Upon reaching San Diego on 12 February, the vessel underwent more repairs to her main engine. Late in April, she entered the Mare Island Navy Yard at Vallejo, California, for replacement of the main engine. After a series of sea trials, the ship got underway on 6 September, bound for Pearl Harbor and arrived there on the 18th. She was drydocked briefly for the installation of a new propeller before sailing for the South Pacific on 6 October.

Aries reached Manus in the Admiralty Islands, on 28 October and commenced provisioning warships of the 3rd Fleet. The ship was damaged there by the November 1944 USS Mount Hood (AE-11) explosion. After emptying her holds, the vessel took on more cargo and weighed anchor on 10 December. She made Ulithi five days later and began unloading operations. The ship had completed this task by 7 January 1945 and, a week later, sailed for Guam. She unloaded cargo there and was back at Ulithi on 25 January. The vessel remained at the atoll conducting intraharbor cargo operations until 25 April. She then began preparations for the Battle of Leyte Gulf in the Philippines.

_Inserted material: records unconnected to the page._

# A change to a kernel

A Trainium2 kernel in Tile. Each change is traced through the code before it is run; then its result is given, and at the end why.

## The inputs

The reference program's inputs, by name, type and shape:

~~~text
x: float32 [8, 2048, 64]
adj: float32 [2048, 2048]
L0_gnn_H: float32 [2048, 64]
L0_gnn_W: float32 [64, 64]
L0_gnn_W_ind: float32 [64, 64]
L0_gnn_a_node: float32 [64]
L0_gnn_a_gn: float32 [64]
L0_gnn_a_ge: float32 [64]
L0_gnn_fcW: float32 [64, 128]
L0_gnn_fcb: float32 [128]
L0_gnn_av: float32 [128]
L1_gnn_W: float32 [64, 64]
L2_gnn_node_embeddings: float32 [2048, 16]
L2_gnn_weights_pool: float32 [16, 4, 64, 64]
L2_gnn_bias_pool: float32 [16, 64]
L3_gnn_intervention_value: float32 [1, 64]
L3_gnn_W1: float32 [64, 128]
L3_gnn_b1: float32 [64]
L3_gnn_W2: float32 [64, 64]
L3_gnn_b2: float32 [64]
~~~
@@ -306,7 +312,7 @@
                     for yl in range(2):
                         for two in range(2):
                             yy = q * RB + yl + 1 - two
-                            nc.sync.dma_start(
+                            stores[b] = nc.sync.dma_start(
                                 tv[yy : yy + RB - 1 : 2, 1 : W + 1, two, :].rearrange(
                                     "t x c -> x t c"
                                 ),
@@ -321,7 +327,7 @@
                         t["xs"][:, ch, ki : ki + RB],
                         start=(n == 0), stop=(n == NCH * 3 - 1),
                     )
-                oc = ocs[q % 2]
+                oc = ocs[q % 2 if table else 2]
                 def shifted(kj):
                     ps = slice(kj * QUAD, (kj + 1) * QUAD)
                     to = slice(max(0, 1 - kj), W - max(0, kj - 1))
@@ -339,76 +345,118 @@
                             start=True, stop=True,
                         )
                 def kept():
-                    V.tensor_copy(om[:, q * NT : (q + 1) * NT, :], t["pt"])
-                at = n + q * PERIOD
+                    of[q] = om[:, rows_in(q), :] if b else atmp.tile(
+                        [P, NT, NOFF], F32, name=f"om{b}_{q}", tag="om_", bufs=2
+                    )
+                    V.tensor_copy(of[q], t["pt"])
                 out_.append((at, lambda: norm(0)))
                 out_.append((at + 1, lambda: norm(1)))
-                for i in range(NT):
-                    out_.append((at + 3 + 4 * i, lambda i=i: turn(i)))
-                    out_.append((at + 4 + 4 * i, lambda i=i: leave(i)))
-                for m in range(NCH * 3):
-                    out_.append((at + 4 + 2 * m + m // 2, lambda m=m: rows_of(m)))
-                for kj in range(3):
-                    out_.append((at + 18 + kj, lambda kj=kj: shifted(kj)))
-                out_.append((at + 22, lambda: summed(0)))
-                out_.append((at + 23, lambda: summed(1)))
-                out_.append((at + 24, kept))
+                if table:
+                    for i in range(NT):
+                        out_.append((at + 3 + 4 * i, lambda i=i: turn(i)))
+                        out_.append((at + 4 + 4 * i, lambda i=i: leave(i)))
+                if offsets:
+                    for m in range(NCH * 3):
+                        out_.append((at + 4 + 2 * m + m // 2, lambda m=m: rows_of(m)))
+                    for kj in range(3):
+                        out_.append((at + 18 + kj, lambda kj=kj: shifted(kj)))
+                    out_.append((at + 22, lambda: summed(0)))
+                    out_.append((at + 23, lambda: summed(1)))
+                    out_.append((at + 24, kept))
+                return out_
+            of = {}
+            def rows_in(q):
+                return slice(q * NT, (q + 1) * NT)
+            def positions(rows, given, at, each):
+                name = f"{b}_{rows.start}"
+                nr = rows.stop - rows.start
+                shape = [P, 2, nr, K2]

On 20 May, the ship set a course for San Pedro Bay. She arrived there on the 24th and commenced discharging her cargo. In mid-June, the vessel began taking on various equipment and supplies for transit to Ulithi. She got underway on 2 July, arrived back at Ulithi on the 8th, and was assigned duty as a station ship, her role through the end of hostilities on 15 August.

== After VJ Day==
Aries left Ulithi on the 22nd and proceeded to Apra Harbor, Guam. There, she took on goods for shipment to Leyte. The vessel reached Philippine waters on 5 September and remained off Leyte engaged in cargo operations through early October. The vessel departed the area on the 7th and dropped anchor at Eniwetok 10 days later. After filling her cargo holds, she set a course for Japan, arrived in Tokyo Bay on 6 November, and began discharging her supplies in support of occupation forces ashore.

On 30 November, the cargo ship left Japanese waters and set a course for the United States. She paused en route at Midway on 11 December and finally reached San Francisco on the 24th. The ship then discharged all her cargo and ammunition in preparation for deactivation.

== Final disposition ==
She later moved to Oakland, California, where she was decommissioned on 28 March 1946. Her name was struck from the Navy list on 17 April 1946. The vessel was transferred to the Maritime Commission on 1 July 1946. She was sold on 5 May 1947 to Captain A. S. Oko for operation as a bulk carrier. She was scrapped in 1952.